15 Aug 2007
How do you focus coherent light through daisy petals and other opaque scattering materials? optics.org speaks to researchers in the Netherlands who have an answer.
By constructing wavefronts that invert the diffusion of light, researchers in the Netherlands say that they can focus coherent light through opaque scattering materials. The result could aid a number of lines of research including spectroscopy in scattering media and metamaterials. (Optics Letters 32 2309)

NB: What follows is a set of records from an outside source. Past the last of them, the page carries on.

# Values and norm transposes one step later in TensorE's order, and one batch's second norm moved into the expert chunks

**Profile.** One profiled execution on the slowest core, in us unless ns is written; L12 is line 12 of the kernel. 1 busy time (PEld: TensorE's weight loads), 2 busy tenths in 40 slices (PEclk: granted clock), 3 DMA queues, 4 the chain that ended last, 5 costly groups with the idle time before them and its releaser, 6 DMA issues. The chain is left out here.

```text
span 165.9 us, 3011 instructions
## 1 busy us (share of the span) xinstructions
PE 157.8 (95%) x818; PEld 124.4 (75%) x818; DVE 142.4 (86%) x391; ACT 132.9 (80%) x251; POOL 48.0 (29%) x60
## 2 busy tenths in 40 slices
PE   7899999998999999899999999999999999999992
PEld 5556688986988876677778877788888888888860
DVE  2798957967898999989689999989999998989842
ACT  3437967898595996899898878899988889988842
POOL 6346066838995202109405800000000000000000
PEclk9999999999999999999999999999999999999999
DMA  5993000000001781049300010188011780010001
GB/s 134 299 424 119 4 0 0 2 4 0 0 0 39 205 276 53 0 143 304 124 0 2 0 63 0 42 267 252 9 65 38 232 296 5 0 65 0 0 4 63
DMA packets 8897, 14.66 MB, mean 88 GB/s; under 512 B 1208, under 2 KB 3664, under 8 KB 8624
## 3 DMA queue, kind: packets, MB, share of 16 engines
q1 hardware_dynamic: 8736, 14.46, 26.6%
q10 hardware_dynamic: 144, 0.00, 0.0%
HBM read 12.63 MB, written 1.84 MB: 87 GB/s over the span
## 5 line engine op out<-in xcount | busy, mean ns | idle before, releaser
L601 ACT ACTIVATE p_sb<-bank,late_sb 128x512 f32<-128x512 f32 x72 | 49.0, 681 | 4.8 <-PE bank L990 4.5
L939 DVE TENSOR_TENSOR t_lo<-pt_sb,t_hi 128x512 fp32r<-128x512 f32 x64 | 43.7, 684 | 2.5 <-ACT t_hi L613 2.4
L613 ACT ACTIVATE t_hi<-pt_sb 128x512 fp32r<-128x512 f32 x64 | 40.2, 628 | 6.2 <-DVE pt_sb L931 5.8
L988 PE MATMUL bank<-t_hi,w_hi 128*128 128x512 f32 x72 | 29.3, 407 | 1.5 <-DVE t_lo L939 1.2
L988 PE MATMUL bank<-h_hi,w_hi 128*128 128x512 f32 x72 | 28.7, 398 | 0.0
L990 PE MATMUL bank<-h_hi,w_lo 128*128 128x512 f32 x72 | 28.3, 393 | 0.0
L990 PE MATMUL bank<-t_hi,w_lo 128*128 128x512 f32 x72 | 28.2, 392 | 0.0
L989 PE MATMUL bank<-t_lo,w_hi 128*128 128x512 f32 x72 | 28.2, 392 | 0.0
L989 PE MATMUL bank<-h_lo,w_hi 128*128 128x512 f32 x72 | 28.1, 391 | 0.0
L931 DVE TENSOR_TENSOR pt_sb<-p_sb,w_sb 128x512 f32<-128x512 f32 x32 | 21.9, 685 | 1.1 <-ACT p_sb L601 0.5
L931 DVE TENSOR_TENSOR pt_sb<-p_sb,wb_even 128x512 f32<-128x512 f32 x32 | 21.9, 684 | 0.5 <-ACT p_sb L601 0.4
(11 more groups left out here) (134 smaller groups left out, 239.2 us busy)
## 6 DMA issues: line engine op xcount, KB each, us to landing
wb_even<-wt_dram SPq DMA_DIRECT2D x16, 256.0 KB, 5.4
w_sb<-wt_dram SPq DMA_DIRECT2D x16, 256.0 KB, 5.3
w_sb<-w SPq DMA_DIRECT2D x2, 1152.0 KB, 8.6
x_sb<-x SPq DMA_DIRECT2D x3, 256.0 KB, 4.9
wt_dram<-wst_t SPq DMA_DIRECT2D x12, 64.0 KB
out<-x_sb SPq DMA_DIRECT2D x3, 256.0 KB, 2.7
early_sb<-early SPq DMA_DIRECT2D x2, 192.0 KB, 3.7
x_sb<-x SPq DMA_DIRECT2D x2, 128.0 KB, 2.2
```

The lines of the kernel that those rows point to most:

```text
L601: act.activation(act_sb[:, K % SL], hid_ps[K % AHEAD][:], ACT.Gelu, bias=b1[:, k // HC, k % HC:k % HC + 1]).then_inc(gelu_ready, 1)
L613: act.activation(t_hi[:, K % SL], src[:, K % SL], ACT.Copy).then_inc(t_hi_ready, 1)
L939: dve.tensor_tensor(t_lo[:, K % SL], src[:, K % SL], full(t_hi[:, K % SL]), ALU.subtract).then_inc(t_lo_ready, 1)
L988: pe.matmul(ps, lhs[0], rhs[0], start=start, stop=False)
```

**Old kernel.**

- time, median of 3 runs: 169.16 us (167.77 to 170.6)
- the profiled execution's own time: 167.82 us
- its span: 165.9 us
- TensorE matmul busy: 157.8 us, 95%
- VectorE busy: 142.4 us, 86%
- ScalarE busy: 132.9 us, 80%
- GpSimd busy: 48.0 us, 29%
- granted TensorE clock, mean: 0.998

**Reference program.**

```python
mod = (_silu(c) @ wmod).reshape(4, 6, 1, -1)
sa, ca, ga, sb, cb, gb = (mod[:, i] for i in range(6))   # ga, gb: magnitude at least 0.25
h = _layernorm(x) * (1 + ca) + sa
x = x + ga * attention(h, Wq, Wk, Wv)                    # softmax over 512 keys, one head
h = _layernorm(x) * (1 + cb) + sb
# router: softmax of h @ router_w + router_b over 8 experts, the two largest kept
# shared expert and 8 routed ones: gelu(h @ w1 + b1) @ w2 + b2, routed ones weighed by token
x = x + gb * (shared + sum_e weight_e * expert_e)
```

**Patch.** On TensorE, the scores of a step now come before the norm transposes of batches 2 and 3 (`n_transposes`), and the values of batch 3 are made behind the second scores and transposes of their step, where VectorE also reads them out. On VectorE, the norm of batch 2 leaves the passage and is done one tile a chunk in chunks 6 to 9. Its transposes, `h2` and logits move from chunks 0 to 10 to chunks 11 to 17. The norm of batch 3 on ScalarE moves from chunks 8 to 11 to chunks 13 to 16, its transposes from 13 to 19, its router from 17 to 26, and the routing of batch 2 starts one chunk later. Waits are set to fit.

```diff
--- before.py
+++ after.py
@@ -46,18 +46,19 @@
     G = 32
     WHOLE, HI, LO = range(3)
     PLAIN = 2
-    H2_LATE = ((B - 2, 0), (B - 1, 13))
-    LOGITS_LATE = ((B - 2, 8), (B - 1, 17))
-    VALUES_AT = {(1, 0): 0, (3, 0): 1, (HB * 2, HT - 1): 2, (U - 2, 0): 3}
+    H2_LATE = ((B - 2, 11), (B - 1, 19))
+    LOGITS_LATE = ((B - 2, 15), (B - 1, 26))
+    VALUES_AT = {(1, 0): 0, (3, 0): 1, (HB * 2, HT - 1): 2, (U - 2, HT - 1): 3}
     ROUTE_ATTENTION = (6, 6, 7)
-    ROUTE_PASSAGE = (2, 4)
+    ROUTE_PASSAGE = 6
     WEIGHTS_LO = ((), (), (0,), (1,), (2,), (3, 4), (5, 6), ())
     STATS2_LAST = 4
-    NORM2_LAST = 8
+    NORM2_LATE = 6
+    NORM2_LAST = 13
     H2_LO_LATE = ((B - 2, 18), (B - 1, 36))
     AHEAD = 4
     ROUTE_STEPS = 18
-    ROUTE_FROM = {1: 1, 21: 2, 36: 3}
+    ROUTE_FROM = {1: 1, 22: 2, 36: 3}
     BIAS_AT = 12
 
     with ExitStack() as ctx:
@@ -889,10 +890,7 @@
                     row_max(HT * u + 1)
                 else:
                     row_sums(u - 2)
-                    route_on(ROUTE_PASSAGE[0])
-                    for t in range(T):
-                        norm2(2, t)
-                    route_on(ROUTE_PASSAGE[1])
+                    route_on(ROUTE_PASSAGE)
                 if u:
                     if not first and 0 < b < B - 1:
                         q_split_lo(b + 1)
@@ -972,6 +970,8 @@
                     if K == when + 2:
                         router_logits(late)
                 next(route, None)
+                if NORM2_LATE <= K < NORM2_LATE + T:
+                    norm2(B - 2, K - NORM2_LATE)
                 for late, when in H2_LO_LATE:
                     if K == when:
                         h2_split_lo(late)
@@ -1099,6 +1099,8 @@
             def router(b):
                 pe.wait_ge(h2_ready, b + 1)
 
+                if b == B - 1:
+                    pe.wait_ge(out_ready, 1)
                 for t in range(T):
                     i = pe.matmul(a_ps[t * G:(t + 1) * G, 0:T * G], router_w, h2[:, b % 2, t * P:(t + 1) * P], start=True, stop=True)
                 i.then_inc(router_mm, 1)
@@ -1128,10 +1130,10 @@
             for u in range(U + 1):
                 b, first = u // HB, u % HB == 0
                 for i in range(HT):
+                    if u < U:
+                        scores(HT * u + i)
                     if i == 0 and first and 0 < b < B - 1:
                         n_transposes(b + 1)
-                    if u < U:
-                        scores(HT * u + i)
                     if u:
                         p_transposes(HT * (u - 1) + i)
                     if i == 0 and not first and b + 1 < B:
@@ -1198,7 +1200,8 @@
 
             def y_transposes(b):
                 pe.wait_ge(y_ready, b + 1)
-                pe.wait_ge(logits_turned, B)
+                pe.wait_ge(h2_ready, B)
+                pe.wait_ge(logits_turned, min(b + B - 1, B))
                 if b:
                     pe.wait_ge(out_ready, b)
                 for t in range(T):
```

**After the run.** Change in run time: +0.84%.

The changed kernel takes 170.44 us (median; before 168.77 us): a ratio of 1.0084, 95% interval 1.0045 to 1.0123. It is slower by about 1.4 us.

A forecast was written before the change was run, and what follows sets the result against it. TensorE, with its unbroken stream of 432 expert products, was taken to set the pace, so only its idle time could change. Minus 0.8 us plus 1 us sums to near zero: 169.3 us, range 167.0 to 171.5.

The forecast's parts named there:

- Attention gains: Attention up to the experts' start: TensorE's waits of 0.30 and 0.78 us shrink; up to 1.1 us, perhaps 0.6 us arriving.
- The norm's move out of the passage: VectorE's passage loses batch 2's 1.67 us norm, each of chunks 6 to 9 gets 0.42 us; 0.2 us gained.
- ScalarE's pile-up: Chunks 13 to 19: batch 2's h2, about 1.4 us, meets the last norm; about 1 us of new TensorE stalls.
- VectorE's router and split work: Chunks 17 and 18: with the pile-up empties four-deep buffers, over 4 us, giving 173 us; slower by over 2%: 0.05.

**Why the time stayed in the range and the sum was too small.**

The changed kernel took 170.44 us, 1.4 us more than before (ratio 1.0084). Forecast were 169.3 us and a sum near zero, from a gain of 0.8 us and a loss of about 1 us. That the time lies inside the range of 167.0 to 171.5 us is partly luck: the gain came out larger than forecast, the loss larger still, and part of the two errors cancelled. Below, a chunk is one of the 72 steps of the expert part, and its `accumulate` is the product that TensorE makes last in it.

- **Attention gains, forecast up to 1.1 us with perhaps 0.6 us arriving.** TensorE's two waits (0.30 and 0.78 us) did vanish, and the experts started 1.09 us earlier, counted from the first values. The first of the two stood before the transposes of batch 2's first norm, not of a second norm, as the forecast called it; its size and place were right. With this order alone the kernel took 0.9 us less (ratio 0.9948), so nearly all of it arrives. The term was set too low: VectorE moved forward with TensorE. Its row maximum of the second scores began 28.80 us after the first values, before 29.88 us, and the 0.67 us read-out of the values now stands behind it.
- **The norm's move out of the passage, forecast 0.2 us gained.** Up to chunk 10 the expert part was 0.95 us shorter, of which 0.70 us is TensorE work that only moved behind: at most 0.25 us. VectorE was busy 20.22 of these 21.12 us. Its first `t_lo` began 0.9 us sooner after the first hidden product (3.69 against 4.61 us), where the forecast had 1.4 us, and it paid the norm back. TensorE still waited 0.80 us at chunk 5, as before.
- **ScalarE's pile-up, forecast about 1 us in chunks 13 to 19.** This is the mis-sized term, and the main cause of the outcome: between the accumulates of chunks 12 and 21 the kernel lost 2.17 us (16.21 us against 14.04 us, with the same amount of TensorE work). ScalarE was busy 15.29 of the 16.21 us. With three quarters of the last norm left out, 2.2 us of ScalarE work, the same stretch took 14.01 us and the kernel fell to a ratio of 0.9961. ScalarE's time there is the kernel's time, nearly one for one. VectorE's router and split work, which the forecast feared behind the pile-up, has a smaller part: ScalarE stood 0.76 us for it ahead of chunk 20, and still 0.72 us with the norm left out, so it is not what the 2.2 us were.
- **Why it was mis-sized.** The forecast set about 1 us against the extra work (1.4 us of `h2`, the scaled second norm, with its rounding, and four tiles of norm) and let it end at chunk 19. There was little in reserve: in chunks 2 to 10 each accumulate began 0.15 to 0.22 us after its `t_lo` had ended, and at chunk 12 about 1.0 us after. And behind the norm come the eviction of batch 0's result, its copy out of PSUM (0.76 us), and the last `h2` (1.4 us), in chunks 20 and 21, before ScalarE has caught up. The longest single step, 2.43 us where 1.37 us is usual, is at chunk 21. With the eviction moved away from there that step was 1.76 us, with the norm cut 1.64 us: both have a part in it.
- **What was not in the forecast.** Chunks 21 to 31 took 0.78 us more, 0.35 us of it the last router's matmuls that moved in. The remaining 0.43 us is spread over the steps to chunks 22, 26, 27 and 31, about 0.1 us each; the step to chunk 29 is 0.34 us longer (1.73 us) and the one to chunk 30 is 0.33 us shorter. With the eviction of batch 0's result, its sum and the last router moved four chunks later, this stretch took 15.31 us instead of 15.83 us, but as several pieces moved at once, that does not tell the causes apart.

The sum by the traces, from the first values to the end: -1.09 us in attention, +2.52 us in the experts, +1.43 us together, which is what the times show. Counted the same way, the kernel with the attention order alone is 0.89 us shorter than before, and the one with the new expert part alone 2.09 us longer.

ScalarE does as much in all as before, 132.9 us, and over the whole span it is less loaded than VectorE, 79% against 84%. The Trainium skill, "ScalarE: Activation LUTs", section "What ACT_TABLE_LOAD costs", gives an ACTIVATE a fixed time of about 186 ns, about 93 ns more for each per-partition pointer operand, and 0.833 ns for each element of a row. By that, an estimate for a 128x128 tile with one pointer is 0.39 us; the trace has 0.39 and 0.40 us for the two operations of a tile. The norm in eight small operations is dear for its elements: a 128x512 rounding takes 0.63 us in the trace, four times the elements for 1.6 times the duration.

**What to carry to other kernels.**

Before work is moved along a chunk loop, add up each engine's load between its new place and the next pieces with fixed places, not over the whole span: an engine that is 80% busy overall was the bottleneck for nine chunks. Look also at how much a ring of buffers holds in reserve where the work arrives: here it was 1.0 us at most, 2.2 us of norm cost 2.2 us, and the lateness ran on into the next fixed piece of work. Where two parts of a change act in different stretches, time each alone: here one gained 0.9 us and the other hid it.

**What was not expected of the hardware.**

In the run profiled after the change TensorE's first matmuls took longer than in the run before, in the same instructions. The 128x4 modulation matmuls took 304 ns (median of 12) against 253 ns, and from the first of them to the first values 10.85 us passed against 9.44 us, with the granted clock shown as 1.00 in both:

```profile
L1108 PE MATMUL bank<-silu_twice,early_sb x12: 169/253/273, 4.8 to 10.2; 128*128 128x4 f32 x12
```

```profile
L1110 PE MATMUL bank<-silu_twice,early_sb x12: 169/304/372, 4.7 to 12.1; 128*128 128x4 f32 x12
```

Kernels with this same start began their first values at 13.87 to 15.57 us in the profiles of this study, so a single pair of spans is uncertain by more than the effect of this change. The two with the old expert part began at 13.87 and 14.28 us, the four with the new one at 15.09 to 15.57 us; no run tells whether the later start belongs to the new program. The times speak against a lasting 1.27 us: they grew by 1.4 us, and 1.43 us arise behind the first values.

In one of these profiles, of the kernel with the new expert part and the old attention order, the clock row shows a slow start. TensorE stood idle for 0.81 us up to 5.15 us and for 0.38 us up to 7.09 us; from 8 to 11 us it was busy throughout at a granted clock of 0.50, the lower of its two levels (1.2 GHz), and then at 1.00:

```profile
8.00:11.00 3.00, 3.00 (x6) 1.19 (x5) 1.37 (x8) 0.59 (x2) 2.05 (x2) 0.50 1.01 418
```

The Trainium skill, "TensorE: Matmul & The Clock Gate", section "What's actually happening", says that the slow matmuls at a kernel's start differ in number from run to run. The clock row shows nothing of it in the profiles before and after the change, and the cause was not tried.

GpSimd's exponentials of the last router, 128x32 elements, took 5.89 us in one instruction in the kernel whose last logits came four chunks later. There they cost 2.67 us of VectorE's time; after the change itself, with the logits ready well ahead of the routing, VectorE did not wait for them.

"Light propagation in opaque materials such as biological tissue is dominated by diffusion," Ivo Vellekoop of the MESA+ Research Institute at the University of Twente told optics.org. "Since diffuse light has no preferential direction, it seems impossible to directionally transmit light through a multiple scattering material."
As Vellekoop and his colleague Allard Mosk discovered, the answer was to modify the incident wavefront of the laser beam. The method relies on interference: the incident light is manipulated in such a way that the scattered light interferes constructively to form a sharp focus after it has passed through the opaque material.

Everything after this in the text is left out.